After a hiccup in his previous start, Kluber looked every bit the ace who has put himself into the Cy Young conversation, allowing two runs on four hits and striking out 12 in 7 2/3 innings.

It was the 15th time in 16 starts since coming off the disabled list that Kluber has recorded at least eight strikeouts. His fourth of the night — of Xander Bogaerts in the second inning — was his 200th of the season, marking his fourth consecutive season with at least that many strikeouts.

Kluber is the third pitcher currently to have at least 200 strikeouts in at least four consecutive seasons, joining Boston's Chris Sale and Washington's Max Scherzer.

He's also the third pitcher in Indians history to do so. Bob Feller and Sam McDowell had been the only Indians pitchers to accomplish that feat prior to Kluber.
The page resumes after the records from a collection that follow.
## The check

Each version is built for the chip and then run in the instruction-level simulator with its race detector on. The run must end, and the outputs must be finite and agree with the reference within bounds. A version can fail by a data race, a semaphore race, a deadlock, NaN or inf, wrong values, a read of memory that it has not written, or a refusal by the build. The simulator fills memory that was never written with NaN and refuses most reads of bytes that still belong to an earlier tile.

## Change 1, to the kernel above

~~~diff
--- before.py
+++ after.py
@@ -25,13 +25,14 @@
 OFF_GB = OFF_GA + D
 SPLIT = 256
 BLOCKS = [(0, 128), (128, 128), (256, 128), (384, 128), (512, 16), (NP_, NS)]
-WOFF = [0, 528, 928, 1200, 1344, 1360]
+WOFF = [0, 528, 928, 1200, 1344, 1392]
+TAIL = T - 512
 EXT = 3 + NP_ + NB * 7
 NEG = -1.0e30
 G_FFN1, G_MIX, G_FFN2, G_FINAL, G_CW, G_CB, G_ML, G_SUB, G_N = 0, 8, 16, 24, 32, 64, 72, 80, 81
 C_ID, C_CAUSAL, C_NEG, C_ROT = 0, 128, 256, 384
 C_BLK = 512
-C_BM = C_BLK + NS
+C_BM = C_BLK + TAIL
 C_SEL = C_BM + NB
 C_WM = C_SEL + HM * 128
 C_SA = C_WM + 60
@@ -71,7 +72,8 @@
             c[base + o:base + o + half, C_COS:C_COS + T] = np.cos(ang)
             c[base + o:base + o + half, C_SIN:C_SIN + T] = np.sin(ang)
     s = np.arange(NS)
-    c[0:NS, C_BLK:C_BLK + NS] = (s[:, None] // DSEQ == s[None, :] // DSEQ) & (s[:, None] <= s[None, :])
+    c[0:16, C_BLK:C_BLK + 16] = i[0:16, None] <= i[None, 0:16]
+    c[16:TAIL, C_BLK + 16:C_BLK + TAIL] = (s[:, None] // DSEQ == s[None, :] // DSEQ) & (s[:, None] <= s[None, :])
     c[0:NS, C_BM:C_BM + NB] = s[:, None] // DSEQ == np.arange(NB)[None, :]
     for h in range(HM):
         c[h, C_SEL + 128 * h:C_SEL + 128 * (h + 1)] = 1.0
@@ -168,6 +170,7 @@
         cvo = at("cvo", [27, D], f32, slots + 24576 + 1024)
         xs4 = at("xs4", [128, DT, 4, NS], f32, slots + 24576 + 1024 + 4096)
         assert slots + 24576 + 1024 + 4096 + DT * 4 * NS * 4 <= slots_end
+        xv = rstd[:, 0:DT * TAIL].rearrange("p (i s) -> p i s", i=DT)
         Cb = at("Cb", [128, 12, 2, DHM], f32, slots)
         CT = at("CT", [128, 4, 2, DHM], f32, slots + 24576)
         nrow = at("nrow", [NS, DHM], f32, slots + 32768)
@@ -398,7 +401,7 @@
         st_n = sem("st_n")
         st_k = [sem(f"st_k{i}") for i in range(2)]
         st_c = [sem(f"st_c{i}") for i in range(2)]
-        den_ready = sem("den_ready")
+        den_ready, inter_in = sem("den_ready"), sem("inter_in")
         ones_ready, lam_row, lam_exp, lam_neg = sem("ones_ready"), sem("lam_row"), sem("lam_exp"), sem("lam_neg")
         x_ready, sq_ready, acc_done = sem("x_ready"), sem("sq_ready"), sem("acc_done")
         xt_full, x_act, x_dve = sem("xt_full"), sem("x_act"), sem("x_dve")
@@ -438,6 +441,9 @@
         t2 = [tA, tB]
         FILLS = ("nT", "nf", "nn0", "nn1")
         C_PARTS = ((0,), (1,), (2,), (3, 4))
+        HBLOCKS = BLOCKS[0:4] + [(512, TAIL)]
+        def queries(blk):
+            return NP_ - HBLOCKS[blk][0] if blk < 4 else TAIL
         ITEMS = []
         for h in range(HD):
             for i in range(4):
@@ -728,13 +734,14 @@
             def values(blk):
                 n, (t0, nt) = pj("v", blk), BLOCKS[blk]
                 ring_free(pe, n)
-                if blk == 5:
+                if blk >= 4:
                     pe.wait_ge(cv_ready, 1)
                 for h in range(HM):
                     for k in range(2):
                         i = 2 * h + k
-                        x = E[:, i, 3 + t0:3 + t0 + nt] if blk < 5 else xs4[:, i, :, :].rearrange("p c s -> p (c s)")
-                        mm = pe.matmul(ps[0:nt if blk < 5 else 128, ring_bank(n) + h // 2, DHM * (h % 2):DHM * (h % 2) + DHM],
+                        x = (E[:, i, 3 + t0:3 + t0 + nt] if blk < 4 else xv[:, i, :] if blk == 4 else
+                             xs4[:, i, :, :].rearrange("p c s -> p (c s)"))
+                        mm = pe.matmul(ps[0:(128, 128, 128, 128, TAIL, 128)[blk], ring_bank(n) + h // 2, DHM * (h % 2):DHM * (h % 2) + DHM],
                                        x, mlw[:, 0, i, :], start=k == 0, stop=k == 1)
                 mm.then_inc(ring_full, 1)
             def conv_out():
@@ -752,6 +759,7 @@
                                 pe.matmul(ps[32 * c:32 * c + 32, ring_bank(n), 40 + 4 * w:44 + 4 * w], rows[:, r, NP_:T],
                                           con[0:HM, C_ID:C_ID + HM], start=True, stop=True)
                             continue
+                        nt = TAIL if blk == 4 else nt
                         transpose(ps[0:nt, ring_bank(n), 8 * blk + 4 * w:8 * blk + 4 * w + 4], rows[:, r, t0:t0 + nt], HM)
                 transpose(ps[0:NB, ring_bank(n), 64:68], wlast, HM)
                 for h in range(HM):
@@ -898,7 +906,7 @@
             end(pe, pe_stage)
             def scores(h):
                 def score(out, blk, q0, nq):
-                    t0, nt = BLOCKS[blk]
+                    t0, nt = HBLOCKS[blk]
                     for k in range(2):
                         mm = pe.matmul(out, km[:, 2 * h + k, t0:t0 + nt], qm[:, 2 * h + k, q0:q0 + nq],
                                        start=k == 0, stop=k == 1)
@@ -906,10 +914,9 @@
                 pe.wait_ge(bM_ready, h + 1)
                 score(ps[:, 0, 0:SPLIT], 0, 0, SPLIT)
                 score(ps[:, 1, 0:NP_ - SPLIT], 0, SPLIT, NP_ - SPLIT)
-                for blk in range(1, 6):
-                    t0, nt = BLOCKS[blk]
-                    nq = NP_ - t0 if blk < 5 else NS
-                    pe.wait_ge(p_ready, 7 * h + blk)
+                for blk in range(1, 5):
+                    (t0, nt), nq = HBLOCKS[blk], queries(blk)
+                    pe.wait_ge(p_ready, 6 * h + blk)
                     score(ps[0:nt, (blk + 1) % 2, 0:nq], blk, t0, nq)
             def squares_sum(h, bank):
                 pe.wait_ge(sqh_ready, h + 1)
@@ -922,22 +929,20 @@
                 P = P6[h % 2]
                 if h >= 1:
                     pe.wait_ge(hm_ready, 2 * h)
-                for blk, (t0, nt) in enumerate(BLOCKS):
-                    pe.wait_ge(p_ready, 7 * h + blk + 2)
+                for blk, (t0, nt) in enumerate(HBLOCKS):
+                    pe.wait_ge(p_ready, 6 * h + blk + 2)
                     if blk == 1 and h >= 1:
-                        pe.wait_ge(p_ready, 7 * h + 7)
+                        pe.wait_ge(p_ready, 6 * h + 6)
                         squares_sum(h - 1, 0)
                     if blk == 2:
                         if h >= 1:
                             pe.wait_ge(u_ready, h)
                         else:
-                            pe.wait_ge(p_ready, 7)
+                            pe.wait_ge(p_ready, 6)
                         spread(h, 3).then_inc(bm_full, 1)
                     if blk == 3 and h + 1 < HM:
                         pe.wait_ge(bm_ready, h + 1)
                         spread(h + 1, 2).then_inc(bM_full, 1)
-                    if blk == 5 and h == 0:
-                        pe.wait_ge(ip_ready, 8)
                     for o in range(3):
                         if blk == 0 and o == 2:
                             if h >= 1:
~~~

Two of Kluber's four hits allowed were ground-ball singles that were beaten out in close plays at first base. The third and fourth hits were the issue. The third was Mitch Moreland's solo home run to right field in the fifth inning that put the Red Sox (73-53) up 1-0. The fourth was Mookie Betts' RBI single in the eighth that finally ended Kluber's night.

The Red Sox later added four insurance runs in the ninth off Joe Smith and Bryan Shaw.

It was yet another strong outing for Kluber (12-4), but it just wasn't enough for the Indians (68-56), who were stifled by Drew Pomeranz (13-4). The left-hander tossed 5 1/3 scoreless innings and gave up only two hits and striking out nine.

Pomeranz was traded in 2011 by the Indians as part of a package to the Colorado Rockies to acquire Ubaldo Jimenez. After stints with the Oakland A's and the San Diego Padres, he was traded to Boston in 2016. And, for at least one night, he tormented his former team with a dynamite performance.

Kluber and Pomeranz — both traded as minor-league prospects with several quality seasons in the big leagues — traded shutdown innings until the Red Sox finally got to Kluber a bit and roughed up the bullpen.

The Indians had only one real threat for a rally. That came in the fourth inning when Jay Bruce was hit by a pitch with one out, and Brandon Guyer followed by ripping a single to left field. But Pomeranz quickly disposed of the rally by striking out both Yandy Diaz and Yan Gomes to end the inning.

Facing Red Sox reliever Addison Reed in the eighth, Edwin Encarnacion crushed a solo home run to left field that landed three-fourths of the way up the bleachers and traveled an estimated 452 feet. It was his 29th home run of the season, but it was the lone shot into the night for an otherwise muzzled offense.